▸ **PROBLEM DESCRIPTION**
Using the data that follows, return exactly the lines from the one that contains "7. Trip m = 0." through the one that contains "8. Reverse direction, middle", ends included.
── DATA FOR THE TASK
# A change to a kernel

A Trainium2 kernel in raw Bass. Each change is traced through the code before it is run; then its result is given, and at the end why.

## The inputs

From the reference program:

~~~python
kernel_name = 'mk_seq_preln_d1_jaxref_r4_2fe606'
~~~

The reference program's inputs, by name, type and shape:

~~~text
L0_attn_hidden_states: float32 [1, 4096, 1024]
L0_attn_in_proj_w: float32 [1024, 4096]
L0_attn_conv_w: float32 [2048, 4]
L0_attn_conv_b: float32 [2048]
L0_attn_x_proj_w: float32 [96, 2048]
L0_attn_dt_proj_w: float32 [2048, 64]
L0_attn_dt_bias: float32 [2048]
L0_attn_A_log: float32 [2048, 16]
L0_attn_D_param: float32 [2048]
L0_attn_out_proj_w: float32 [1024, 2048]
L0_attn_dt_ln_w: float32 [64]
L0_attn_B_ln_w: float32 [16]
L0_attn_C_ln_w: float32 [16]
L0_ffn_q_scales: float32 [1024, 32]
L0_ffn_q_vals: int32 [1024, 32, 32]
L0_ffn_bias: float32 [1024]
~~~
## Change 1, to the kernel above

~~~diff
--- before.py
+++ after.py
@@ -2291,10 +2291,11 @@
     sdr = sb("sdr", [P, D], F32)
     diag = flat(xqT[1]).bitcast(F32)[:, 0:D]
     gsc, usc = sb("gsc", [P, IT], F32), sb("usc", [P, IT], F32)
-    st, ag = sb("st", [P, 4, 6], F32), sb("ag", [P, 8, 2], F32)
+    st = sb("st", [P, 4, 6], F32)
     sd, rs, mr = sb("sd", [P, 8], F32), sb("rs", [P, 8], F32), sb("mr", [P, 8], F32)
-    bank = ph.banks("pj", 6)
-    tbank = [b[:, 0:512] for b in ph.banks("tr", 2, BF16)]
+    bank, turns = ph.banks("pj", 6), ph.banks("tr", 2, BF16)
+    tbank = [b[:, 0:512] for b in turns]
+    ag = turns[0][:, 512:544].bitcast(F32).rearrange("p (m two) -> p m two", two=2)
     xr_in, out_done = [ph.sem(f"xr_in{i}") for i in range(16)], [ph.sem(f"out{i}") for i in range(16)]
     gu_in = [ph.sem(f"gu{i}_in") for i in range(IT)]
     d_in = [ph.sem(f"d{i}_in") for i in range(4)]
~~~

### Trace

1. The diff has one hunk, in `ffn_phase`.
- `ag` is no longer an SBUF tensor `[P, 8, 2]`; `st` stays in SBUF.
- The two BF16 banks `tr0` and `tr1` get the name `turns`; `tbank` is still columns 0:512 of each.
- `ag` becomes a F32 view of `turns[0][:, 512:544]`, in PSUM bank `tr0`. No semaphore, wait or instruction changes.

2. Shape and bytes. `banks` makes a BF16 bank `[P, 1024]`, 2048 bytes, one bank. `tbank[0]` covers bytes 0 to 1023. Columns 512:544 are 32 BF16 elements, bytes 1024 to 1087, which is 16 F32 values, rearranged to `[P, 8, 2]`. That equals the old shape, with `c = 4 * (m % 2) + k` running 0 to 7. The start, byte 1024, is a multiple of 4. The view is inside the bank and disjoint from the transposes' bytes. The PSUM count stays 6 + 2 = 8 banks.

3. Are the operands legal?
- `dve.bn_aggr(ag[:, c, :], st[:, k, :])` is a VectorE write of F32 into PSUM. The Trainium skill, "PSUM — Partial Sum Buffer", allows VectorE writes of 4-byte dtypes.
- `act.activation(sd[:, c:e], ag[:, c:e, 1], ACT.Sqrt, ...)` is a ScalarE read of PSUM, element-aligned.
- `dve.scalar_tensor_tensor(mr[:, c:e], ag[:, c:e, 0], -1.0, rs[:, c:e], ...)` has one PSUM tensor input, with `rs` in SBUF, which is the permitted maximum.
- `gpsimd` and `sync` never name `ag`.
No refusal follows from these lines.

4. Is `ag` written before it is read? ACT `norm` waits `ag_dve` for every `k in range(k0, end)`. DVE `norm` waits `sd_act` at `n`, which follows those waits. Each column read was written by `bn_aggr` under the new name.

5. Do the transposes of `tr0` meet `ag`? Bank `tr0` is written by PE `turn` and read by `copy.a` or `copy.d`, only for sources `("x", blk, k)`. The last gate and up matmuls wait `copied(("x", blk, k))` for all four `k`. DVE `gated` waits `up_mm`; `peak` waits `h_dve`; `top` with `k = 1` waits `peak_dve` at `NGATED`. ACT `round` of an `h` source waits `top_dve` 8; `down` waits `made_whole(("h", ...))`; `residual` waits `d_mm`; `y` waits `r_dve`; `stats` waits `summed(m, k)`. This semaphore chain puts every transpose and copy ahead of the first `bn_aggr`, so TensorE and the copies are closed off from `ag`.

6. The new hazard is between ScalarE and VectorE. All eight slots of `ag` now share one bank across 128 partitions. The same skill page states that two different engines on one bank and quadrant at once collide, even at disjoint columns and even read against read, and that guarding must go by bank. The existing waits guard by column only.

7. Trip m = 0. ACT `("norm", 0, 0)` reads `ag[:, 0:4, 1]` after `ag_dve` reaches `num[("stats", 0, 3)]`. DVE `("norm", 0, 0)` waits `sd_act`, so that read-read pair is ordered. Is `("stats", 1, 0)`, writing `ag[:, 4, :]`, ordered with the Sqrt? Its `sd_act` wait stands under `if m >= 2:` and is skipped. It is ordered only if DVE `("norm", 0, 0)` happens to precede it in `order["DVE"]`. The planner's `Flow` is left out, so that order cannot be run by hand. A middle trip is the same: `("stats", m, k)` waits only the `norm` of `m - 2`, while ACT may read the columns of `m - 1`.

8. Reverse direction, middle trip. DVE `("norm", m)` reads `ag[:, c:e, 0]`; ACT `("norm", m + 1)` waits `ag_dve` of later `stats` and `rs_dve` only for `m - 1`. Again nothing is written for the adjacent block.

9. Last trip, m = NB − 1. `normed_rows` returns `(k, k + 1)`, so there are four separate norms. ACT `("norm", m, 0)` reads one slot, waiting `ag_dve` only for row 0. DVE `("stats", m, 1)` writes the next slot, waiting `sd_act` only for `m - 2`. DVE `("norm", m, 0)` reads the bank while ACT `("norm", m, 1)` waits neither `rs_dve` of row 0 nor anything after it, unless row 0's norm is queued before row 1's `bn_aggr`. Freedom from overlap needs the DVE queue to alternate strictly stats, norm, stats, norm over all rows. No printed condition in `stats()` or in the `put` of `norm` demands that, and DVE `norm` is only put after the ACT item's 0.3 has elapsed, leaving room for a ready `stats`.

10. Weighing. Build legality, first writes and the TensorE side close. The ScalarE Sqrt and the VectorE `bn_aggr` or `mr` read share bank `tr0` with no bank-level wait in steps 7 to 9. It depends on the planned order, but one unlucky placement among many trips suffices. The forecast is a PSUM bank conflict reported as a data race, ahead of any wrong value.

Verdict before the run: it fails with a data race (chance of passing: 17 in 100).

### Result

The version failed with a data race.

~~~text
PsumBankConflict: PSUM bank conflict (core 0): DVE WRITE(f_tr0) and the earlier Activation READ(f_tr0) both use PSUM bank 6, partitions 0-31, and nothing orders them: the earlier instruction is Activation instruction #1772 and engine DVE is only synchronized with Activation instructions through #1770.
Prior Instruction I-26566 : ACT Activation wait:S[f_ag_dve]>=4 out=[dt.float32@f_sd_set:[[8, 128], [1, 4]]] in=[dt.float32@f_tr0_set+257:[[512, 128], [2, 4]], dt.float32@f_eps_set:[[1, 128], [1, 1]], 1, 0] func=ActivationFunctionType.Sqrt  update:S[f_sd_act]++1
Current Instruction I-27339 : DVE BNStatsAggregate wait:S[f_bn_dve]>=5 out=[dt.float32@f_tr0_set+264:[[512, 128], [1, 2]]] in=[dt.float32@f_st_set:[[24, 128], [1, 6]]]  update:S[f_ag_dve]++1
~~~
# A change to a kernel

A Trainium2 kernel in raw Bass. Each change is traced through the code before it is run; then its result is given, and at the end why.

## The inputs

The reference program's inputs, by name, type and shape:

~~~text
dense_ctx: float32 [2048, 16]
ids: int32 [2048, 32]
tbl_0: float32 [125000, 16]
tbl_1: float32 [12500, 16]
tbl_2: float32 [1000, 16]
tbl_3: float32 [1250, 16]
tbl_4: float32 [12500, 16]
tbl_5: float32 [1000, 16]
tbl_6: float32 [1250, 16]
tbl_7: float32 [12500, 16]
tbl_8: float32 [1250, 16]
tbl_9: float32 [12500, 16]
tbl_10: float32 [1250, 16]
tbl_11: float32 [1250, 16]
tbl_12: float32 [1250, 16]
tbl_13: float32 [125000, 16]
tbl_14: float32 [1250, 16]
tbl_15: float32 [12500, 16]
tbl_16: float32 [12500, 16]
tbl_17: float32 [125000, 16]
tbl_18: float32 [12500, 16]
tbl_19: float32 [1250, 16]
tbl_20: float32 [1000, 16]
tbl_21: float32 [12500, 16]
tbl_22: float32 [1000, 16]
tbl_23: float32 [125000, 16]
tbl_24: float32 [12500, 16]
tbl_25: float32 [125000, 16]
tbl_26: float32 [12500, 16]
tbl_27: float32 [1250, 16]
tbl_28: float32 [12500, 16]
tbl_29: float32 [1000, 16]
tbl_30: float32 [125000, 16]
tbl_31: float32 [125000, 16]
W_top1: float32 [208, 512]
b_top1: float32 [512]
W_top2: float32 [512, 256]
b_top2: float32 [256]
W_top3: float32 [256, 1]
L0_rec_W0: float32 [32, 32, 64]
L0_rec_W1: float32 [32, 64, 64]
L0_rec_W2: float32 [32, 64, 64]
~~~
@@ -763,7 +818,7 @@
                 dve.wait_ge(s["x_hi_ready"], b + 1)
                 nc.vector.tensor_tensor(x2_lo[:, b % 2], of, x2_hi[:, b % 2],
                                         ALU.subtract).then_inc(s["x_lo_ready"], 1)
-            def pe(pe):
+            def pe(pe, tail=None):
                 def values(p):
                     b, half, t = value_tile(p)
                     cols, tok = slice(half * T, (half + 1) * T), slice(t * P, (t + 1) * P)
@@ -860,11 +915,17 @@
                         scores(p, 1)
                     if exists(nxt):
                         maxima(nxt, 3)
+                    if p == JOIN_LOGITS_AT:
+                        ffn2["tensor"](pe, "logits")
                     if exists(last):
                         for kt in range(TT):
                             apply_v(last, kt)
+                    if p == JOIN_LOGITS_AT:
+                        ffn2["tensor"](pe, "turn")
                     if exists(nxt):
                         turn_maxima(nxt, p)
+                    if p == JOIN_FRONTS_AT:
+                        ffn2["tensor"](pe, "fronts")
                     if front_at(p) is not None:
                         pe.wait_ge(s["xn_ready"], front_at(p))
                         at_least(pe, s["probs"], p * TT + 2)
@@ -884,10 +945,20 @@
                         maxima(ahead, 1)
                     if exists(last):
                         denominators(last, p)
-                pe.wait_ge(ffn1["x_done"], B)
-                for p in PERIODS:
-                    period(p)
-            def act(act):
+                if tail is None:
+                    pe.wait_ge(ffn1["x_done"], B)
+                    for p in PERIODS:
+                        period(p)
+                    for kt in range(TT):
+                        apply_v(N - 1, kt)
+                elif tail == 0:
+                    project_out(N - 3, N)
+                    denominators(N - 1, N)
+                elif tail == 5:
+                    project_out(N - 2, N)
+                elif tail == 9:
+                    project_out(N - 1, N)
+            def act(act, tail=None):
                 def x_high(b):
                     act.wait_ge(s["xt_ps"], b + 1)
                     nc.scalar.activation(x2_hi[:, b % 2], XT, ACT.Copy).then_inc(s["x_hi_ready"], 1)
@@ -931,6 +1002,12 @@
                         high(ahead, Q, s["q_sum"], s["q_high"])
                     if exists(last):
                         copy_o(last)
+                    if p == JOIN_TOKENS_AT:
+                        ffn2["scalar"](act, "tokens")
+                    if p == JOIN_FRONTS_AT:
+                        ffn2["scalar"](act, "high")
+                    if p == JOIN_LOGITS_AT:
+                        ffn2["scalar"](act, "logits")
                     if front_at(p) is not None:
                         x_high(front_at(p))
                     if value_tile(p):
────
▸ **SOLUTION TO THIS EXERCISE**
7. Trip m = 0. ACT `("norm", 0, 0)` reads `ag[:, 0:4, 1]` after `ag_dve` reaches `num[("stats", 0, 3)]`. DVE `("norm", 0, 0)` waits `sd_act`, so that read-read pair is ordered. Is `("stats", 1, 0)`, writing `ag[:, 4, :]`, ordered with the Sqrt? Its `sd_act` wait stands under `if m >= 2:` and is skipped. It is ordered only if DVE `("norm", 0, 0)` happens to precede it in `order["DVE"]`. The planner's `Flow` is left out, so that order cannot be run by hand. A middle trip is the same: `("stats", m, k)` waits only the `norm` of `m - 2`, while ACT may read the columns of `m - 1`.

8. Reverse direction, middle trip. DVE `("norm", m)` reads `ag[:, c:e, 0]`; ACT `("norm", m + 1)` waits `ag_dve` of later `stats` and `rs_dve` only for `m - 1`. Again nothing is written for the adjacent block.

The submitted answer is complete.